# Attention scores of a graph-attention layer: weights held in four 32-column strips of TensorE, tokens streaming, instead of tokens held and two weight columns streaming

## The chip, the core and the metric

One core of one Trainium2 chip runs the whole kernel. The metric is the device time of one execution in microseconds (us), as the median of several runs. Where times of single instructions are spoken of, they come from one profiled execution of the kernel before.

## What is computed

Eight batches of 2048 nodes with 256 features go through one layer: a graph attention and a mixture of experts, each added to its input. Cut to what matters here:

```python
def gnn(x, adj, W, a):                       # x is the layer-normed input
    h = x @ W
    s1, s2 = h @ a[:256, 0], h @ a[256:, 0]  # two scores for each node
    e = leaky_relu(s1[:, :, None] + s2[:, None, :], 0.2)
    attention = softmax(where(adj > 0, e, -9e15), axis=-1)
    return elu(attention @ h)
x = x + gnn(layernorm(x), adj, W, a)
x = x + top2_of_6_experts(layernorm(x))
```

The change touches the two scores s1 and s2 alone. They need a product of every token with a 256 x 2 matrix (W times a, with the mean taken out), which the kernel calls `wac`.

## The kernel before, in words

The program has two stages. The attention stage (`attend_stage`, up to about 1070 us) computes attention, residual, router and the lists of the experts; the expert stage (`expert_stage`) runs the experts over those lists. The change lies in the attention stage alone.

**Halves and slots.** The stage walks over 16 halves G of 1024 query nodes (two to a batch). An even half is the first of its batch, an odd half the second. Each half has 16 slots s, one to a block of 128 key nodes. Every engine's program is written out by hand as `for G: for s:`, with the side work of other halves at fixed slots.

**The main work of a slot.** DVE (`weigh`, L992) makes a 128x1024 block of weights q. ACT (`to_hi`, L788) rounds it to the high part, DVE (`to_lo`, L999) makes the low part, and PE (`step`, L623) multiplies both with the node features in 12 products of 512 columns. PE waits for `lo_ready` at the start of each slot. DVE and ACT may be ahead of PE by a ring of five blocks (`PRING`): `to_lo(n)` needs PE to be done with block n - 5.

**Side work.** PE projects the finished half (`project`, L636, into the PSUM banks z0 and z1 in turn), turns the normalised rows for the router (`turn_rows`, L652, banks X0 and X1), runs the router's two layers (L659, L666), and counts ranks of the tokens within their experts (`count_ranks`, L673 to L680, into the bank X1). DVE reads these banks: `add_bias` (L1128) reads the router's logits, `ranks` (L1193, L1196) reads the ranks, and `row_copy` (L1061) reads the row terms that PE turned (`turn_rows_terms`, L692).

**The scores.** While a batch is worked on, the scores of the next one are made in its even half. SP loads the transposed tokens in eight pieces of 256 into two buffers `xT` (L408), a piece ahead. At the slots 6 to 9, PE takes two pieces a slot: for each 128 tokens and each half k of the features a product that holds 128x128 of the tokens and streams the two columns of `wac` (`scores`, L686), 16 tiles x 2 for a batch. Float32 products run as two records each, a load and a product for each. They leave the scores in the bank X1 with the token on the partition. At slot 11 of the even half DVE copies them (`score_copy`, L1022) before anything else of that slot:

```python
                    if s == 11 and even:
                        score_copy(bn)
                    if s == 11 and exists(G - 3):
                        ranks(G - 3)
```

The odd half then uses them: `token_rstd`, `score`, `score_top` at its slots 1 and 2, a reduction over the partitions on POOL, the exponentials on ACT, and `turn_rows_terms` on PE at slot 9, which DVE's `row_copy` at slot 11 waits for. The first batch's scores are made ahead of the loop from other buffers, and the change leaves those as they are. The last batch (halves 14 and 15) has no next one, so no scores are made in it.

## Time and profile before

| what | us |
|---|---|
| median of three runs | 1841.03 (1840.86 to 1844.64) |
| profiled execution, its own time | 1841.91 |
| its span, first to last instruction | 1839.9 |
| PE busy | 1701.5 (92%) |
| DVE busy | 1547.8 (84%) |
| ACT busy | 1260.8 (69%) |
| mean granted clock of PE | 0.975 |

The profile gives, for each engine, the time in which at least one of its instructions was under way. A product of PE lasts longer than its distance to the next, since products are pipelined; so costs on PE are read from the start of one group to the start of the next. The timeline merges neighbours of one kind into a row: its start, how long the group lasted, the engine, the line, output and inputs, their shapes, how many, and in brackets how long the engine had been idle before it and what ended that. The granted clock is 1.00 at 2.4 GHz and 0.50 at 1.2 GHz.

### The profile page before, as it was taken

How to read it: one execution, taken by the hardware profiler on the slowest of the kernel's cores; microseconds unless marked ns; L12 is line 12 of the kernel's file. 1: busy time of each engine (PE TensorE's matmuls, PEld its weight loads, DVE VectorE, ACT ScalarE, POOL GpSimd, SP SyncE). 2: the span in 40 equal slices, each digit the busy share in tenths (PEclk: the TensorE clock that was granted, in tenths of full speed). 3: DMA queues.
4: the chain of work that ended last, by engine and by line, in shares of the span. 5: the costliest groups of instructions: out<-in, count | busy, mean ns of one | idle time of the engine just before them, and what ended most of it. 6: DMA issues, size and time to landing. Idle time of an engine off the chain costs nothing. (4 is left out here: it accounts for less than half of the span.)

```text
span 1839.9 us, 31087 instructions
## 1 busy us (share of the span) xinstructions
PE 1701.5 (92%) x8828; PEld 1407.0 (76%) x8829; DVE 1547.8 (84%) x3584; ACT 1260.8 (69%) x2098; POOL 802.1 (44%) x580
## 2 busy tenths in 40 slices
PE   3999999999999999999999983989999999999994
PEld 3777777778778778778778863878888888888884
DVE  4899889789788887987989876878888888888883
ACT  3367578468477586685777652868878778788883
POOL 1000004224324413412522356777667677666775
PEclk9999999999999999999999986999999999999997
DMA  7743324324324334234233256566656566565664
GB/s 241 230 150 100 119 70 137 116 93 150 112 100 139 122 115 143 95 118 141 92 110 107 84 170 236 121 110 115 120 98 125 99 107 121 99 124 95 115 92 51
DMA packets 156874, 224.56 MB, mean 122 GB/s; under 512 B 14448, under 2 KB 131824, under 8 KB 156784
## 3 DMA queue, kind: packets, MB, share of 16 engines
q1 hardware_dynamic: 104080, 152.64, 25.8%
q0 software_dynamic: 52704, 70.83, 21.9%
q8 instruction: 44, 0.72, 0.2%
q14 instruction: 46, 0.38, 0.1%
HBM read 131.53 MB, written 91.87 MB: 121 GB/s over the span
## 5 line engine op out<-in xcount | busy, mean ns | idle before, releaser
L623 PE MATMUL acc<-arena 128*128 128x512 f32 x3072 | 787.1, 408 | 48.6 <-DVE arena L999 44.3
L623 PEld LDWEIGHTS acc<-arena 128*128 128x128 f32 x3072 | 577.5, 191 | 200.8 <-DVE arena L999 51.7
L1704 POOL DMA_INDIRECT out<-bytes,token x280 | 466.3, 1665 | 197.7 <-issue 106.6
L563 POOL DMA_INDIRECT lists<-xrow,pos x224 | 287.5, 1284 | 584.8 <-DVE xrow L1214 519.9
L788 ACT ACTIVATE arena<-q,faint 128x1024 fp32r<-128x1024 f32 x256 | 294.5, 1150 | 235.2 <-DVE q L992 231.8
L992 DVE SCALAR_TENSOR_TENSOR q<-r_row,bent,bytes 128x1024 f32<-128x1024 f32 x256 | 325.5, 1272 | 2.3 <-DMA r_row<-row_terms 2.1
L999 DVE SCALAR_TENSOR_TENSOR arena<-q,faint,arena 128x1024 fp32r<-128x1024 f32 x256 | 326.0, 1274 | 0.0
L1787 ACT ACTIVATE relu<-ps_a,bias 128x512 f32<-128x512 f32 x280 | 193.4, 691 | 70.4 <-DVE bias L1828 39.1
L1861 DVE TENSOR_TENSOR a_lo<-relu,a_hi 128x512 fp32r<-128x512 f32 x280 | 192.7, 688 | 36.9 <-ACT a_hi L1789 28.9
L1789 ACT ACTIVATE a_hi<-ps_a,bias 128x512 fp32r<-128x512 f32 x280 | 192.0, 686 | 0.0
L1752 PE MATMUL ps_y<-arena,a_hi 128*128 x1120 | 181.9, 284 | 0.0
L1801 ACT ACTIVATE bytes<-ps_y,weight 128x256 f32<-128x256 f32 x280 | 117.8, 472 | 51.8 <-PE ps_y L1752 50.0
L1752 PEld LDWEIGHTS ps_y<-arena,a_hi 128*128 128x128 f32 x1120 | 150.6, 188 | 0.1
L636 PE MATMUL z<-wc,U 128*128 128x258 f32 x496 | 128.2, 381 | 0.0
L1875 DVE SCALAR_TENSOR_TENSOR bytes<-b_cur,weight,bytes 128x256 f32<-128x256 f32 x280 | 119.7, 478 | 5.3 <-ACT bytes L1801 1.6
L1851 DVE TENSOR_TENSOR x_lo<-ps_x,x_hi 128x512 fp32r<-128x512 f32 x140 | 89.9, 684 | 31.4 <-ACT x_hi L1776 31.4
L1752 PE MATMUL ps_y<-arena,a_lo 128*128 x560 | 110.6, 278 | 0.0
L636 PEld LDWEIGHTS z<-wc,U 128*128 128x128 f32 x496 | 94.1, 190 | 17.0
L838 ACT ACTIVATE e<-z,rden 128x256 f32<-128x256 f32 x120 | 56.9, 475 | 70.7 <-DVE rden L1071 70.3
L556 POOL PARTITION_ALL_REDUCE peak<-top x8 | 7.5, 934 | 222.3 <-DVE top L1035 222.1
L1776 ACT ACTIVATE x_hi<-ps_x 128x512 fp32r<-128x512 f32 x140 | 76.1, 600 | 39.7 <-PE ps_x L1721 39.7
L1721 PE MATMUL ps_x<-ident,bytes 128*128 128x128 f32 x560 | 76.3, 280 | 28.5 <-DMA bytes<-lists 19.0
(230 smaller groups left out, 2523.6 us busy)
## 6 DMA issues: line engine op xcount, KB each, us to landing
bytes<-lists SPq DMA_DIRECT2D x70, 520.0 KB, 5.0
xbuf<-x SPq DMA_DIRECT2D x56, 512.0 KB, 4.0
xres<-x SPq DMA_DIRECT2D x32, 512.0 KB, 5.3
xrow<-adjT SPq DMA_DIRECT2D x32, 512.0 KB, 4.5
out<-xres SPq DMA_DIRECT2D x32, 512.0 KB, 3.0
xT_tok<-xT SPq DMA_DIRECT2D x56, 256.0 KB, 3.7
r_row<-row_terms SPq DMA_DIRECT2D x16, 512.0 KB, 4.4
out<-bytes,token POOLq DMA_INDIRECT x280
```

--------------------------------

Work out how many lines in the records above contain the word "left", and reply with that number alone.

2